Phase 3 Consultation
Everything Save Honey Hill does is aimed at derailing the application to relocate the plant to Green Belt at Honey Hill. Anglian Water has scheduled the Phase 3 Consultation for mid- to late-February. It will run for 8 weeks and all residents will have the chance to comment. Those comments will go to the Planning Inspectors; it is a real chance to get over to them our objections and, if the application is agreed, to lessen the effects on our communities.
So look out for a leaflet from Save Honey Hill telling you what we consider are the important issues and please do complete the consultation when Anglian Water delivers their leaflets (you will be able to do it online or on their form). They will contact 10,600 properties so there is a good opportunity to make our voices heard.
North East Cambridge Area Action Plan
We have tried to influence decisions on plans for North East Cambridge because that is the reason Anglian Water and Councils want the plant to move. We have attended meetings at SCDC and Cambridge City Council, written letters to councillors, Government ministers and MPs, been quoted in local newspapers and generally made a nuisance of ourselves. We think the decision by both councils to approve the proposals for NECAAP is premature; there won’t be a public consultation on it until after the Planning Inspector has decided on the sewage works relocation.

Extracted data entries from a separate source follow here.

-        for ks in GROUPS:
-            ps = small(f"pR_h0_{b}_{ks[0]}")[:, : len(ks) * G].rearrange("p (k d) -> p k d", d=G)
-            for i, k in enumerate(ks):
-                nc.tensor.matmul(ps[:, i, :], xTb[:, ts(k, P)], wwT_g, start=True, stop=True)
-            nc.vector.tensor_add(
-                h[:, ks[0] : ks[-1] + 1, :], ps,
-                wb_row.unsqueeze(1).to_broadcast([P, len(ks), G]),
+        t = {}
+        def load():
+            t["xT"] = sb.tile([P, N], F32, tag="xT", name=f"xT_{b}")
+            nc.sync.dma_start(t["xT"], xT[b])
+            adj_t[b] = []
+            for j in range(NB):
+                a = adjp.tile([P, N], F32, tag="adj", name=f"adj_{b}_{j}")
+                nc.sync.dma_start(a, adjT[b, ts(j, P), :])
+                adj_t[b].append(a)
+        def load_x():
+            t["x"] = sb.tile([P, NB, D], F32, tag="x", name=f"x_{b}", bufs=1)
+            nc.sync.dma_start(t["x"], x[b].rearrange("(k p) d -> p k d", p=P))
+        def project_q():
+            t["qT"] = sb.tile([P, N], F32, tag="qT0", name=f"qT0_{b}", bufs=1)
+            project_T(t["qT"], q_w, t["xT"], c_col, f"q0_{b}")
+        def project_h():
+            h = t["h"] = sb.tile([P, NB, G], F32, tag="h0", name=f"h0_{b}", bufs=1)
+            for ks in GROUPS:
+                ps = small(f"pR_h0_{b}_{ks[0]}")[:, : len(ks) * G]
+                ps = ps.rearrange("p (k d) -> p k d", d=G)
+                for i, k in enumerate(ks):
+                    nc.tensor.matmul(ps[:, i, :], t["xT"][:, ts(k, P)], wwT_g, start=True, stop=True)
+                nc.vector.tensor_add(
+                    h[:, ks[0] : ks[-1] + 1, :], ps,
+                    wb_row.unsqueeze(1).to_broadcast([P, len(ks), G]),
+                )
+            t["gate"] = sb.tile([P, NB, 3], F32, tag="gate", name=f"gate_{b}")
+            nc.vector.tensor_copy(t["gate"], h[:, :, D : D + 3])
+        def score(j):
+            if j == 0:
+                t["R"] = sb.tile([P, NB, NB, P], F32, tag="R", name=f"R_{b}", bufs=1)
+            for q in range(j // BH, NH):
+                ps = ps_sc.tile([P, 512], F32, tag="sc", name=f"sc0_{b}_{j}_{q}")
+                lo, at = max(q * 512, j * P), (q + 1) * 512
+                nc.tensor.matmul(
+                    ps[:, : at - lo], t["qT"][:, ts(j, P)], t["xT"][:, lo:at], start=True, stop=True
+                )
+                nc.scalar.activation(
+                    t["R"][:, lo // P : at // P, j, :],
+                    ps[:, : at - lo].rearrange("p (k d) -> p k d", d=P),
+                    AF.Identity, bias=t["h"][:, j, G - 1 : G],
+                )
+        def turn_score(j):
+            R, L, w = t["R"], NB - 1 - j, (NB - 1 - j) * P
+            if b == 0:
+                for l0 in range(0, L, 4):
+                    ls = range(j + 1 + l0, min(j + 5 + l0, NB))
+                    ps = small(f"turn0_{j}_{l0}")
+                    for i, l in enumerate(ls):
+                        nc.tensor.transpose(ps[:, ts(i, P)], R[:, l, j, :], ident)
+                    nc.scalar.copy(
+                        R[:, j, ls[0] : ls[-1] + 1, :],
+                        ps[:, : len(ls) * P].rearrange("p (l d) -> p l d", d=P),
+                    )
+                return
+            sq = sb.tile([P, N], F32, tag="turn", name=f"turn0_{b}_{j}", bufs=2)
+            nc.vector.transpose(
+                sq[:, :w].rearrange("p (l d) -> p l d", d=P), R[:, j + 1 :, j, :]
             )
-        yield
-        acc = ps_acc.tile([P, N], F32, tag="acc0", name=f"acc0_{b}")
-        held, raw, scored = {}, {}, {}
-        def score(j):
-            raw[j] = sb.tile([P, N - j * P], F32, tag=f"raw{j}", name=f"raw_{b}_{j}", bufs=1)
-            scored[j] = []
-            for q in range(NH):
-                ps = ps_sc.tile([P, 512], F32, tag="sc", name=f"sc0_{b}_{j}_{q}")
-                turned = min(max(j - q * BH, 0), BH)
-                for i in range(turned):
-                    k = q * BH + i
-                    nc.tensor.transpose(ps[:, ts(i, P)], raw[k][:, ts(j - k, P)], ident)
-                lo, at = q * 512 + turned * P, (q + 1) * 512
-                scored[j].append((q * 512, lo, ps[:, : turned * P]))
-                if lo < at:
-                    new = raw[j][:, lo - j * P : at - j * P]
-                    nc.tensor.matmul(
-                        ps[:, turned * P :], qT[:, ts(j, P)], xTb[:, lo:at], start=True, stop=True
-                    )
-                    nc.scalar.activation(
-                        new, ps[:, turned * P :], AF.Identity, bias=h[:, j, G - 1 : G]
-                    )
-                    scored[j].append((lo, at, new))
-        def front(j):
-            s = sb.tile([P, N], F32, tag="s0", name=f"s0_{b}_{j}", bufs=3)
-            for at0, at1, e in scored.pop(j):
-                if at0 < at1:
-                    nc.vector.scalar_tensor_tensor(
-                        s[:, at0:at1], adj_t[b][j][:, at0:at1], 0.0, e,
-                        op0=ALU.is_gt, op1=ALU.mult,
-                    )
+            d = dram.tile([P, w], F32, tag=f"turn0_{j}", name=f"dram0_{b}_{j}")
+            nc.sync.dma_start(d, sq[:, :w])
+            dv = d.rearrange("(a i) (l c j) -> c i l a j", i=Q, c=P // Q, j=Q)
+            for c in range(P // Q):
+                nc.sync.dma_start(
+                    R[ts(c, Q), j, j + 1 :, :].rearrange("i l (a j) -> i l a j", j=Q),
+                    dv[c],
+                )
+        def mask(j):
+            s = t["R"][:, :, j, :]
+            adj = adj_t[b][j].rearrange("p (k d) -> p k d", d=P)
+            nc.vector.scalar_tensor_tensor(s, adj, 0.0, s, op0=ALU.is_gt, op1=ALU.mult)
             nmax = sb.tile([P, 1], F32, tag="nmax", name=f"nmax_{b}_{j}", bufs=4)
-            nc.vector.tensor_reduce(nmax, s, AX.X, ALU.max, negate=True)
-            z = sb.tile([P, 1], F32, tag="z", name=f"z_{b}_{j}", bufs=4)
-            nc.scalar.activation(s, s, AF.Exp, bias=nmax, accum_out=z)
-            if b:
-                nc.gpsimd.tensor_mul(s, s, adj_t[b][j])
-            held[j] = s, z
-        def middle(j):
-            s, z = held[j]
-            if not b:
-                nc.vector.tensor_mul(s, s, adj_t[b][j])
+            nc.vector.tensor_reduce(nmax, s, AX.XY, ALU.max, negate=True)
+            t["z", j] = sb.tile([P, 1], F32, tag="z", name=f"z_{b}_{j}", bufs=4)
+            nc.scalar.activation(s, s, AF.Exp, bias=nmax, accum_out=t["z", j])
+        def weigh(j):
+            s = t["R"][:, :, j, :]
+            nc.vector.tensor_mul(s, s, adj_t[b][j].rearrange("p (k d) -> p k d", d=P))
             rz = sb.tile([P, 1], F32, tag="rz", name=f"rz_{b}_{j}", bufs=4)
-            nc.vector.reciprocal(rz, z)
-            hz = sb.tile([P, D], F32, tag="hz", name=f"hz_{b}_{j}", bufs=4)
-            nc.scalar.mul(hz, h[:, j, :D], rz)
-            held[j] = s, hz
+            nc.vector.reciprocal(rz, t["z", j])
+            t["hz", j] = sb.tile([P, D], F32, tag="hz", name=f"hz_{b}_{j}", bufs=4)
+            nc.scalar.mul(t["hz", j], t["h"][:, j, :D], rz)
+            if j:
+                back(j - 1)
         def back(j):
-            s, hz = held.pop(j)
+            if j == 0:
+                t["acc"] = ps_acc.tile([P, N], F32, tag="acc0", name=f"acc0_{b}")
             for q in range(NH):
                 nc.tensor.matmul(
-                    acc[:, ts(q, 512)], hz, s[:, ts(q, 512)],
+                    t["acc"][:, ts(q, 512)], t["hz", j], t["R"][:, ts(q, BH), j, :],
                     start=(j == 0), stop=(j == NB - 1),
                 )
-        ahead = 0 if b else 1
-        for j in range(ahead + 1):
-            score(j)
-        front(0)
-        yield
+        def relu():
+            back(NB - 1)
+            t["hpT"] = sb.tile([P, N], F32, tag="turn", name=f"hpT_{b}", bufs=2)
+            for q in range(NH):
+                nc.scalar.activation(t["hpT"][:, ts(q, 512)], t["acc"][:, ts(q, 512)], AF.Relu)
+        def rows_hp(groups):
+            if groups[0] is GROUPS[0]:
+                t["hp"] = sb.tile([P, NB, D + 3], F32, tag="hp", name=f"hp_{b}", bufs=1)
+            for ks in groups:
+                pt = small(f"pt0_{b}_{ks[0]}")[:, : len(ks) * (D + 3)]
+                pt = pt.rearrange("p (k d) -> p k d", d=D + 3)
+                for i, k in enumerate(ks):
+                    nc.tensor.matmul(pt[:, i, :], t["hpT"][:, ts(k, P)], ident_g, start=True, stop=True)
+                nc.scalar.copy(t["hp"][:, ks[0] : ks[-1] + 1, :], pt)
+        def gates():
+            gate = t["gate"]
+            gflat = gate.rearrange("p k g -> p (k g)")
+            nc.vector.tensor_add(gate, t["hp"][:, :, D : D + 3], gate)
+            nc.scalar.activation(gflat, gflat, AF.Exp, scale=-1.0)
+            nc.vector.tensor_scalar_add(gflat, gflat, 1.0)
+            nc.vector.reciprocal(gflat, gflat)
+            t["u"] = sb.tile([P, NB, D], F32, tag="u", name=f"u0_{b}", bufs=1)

Engagement with Anglian Water
We are also in discussion with Anglian Water at their Community Working Group meetings alongside representatives of the four Parish Councils. Although our aim is to stop the relocation completely, we want to influence the best design if it happens. This includes odour control, screening and maintenance of the trees used, size and location of the stacks, carbon footprint, light pollution and impact on the villages. One of the main concerns is the site access. Option 3 is our preferred access for both permanent and construction traffic as a dedicated service road from the layby on the northern carriageway of the A14 between Junctions 34 and 35 will have less impact on traffic flow and the pedestrian and cycle path on Horningsea Road and less risk to children going to school. If Option 1, Junction of A14 with Horningsea Road, is chosen, then Option 1B is preferable as being less disruptive to traffic and hopefully less likely to encourage HGVs to use the village roads of Fen Ditton and Horningsea.
Everyone can help by completing the Consultation when Anglian Water publishes it. State your objections and let Anglian Water and the Planning Inspector know what you think must happen to make the plant less of a huge industrial blot on our landscape.
Our website (and this blog post) will be updated with direct links to the consultation when it is publishes.